Role of Java in the Semantic Web
The definition of Semantic Web according to Tim Berners-Lee, the inventor of World Wide Web is: "The extension of the current web in which information is given well-defined meaning, better enabling computers and humans to work in cooperation."
Semantic Web is the abstract representation of data on the World Wide Web, based on the RDF (Resource Description Framework) standards and other standards to be defined. This is being developed by the W3C (World Wide Web Consortium), with participations from academic researchers and industrial partners. Data can be defined and linked in such a way so that there is more effective discovery, automation, integration, and reuse across different applications.
The Semantic Web is an extension of the World Wide Web, in which information is given well-defined meaning, better enabling computers and people to work in cooperation. The first steps in incorporating the Semantic Web into the structure of the existing Web are already under way. In the near future, these developments will roll out significant new functionality as machines become much better able to process and understand the data that the Web merely displays at present. To date, the Web has developed most rapidly as a medium for documents for humans rather than for data and information that can be processed automatically. If you want something from the Web, then you have to do it manually. I take the context of "manual" to mean that if you want to look for specific information or a product to buy from the internet, for example buying a book, then you must sit at your computer searching most popular online bookstores through categories of titles that match what you want. The Semantic Web aims to make up for this manual dependency (users should rely on software to do the task autonomously), and it will be decentralized as much as possible, just like the Internet.
The key to the development of Semantic Web is Machine Intelligence. Other terms that are frequently used interchangeably with Machine Intelligence are, Machine Learning, Computational Intelligence, Soft-Computing and Artificial Intelligence.
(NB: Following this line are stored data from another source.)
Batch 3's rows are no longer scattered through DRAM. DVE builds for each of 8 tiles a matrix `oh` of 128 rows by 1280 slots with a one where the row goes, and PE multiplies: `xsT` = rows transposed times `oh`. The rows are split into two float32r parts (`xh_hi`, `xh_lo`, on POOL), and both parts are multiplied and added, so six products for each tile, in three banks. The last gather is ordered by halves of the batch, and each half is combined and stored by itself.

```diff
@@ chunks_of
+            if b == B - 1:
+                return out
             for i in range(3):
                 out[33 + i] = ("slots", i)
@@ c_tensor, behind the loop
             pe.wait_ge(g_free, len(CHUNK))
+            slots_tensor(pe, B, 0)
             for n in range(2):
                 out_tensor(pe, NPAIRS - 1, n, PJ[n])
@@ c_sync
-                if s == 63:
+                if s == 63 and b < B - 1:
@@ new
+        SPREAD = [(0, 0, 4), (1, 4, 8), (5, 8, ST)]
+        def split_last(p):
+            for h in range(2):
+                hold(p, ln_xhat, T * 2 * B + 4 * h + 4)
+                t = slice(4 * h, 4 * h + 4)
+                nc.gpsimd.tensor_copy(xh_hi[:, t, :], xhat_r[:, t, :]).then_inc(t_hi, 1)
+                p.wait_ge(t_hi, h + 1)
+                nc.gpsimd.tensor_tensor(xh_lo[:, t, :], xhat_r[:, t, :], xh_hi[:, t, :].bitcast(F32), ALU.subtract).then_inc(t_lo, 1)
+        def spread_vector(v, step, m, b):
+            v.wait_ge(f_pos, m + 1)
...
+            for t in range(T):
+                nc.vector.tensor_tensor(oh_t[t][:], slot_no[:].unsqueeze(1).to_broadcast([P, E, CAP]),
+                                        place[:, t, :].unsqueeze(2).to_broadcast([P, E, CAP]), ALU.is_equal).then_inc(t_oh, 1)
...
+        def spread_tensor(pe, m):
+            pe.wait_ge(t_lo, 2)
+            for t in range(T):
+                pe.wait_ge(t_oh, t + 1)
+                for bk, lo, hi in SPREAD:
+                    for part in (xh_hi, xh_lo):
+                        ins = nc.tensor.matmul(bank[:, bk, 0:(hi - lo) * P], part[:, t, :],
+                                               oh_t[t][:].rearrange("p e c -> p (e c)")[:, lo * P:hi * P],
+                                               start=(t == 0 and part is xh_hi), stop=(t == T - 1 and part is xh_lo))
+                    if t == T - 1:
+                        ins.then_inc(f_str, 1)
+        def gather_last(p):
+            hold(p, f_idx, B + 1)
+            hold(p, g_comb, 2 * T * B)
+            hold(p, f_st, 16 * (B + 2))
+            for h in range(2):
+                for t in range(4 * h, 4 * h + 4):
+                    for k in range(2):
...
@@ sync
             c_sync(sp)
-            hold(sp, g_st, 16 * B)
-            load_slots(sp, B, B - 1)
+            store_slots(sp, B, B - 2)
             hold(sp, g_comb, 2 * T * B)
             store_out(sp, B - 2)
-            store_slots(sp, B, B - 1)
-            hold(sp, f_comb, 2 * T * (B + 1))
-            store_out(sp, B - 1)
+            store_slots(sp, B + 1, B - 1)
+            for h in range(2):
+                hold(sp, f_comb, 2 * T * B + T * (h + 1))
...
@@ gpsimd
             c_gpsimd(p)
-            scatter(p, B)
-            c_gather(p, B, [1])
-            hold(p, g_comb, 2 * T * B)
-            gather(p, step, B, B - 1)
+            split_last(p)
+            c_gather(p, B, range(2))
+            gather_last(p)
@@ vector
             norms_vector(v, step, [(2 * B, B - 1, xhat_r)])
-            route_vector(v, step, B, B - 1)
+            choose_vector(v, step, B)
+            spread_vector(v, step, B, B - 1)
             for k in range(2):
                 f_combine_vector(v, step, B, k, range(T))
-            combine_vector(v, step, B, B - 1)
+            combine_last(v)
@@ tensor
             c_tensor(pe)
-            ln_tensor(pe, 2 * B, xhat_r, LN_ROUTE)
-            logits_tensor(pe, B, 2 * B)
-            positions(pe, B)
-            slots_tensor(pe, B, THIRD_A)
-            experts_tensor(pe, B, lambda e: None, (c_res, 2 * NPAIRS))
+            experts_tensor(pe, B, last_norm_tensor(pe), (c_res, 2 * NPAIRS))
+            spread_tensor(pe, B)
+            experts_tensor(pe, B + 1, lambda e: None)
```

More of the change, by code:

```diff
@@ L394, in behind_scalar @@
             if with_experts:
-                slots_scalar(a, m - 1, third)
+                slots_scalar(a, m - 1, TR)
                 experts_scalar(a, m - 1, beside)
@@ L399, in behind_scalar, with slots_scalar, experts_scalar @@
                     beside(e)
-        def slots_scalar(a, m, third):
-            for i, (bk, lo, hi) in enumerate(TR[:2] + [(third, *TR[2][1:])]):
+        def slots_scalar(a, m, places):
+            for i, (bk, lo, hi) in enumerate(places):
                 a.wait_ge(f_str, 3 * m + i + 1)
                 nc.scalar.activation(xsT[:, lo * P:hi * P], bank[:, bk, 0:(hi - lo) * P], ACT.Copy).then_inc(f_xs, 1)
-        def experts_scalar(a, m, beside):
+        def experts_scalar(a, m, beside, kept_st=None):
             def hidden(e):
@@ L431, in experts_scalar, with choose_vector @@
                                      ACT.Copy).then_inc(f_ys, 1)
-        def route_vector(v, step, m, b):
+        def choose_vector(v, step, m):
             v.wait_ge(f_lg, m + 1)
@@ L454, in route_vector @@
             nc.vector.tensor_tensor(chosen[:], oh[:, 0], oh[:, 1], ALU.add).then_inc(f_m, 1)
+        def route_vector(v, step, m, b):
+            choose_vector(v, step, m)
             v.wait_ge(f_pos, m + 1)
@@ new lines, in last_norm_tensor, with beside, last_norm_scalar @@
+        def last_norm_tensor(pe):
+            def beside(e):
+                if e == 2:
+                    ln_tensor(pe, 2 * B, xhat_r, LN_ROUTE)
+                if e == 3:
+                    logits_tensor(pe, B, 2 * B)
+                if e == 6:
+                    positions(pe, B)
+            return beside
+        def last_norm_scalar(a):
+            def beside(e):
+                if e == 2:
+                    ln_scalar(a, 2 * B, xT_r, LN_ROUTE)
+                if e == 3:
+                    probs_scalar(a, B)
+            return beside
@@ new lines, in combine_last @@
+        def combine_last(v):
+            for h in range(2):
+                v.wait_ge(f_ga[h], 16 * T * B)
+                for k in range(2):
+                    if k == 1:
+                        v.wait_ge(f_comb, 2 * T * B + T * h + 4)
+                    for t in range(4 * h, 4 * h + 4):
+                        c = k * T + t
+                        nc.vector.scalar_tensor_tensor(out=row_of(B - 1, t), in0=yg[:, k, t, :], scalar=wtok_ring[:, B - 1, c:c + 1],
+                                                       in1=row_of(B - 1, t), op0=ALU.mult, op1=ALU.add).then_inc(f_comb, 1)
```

Although the five terms are used interchangeably by industries and academics, they are different branches to the researchers who are involved in these fields. Artificial Intelligence involves symbolic computation while Soft-Computing involves intensive numeric computation.
The following sub-branches of Machine Intelligence (mainly symbolic Artificial Intelligence) that are being addressed for Semantic Web:
- Knowledge Acquisitions and Representations
- Agent Systems ( or MAS - Multi Agent Systems)
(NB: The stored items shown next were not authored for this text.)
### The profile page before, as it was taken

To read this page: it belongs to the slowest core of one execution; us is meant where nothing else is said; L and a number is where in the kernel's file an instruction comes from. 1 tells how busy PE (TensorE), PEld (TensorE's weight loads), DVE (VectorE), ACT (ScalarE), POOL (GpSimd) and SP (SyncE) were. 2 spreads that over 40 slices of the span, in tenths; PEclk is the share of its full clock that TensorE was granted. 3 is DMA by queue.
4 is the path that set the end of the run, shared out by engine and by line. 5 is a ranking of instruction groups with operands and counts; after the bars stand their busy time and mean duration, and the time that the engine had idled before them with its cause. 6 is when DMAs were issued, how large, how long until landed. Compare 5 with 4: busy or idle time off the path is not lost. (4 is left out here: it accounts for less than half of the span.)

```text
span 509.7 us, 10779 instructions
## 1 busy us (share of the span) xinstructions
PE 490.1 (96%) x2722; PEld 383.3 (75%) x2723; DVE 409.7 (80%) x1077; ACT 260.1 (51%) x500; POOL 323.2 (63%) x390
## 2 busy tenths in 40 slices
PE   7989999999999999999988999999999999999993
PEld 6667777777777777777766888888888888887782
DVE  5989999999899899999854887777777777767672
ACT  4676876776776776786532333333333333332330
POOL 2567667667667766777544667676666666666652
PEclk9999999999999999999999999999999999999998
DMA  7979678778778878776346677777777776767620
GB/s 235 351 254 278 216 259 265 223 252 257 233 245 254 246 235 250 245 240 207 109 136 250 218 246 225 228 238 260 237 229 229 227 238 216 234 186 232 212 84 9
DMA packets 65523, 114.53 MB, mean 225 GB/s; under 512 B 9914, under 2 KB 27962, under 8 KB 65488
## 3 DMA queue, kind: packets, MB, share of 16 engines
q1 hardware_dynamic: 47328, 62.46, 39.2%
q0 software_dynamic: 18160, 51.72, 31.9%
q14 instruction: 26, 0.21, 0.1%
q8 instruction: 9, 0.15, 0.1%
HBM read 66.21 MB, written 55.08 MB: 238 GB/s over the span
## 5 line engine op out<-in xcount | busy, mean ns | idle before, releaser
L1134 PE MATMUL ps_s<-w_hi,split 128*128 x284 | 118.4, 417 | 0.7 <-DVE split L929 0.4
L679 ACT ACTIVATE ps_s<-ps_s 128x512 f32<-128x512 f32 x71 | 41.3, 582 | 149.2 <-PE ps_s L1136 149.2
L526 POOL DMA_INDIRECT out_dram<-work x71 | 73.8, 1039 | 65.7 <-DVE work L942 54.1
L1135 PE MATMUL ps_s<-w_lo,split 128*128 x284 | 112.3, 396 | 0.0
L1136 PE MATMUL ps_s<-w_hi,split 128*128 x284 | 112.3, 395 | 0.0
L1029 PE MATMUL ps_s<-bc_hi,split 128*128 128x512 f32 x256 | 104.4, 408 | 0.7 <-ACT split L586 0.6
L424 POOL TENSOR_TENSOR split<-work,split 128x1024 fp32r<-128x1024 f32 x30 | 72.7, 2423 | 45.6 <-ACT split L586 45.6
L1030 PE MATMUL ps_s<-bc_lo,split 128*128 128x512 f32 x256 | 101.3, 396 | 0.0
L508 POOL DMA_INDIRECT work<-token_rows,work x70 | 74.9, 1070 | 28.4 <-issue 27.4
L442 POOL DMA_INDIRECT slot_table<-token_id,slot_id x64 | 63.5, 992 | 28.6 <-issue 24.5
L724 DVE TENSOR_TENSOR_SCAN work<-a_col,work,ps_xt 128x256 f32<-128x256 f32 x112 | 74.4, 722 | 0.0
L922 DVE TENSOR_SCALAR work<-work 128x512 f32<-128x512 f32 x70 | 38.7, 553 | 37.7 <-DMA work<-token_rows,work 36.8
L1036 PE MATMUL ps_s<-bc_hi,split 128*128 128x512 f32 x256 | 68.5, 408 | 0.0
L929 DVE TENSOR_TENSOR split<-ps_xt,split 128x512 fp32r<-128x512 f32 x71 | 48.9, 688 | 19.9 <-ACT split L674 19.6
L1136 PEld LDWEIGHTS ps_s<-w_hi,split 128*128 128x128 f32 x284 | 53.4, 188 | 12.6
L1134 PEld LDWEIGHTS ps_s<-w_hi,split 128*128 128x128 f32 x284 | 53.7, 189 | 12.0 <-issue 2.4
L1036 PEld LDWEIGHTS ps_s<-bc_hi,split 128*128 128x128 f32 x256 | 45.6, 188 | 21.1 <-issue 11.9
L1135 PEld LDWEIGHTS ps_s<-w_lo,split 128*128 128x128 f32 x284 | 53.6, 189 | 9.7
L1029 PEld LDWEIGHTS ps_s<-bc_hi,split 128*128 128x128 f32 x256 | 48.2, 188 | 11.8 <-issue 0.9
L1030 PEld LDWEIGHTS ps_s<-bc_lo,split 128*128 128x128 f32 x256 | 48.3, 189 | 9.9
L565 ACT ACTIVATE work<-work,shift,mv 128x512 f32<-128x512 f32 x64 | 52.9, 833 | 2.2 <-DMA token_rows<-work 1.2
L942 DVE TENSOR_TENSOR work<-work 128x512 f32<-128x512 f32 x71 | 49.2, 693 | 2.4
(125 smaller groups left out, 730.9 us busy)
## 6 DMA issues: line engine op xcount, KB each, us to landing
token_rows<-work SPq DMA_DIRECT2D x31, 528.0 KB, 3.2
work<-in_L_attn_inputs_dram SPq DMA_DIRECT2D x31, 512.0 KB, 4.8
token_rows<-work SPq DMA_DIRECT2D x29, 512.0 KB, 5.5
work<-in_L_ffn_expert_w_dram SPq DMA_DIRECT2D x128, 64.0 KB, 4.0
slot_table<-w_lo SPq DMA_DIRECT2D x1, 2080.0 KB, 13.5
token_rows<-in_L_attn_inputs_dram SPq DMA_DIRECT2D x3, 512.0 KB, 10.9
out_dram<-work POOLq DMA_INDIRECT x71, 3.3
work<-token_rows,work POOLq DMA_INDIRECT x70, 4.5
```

Although symbolic Artificial Intelligence is currently built and developed into Semantic Web data representation, there is no doubt that software tool vendors in the future and also software developers will incorporate the Soft-Computing paradigm into it. The benefits and advantages that Soft-Computing adds to symbolic Artificial Intelligence is that it makes software applications (systems) adaptive. This means that Soft-Computing program (software) will deal and adapt to would be unforeseen input that it was (were) not built into it. This is in contrast to the non-adaptive nature of the pure symbolic Artificial Intelligence which it cannot deal or adapt to unforeseen input (stimuli).
There are a number of related Machine Intelligence JSRs (Java Specification Request) in the JCP (Java Community Process) with two are currently in public review. These JSRs are listed below:
- Java Rule Engine API : JSR-94 (Public Review : 11th September , 2002)
- Java Agent Services API : JSR-87 (Public Review : 19th May , 2002)
- Java Data Mining API : JSR-73 (Community Draft Ballot : 24th June , 2002)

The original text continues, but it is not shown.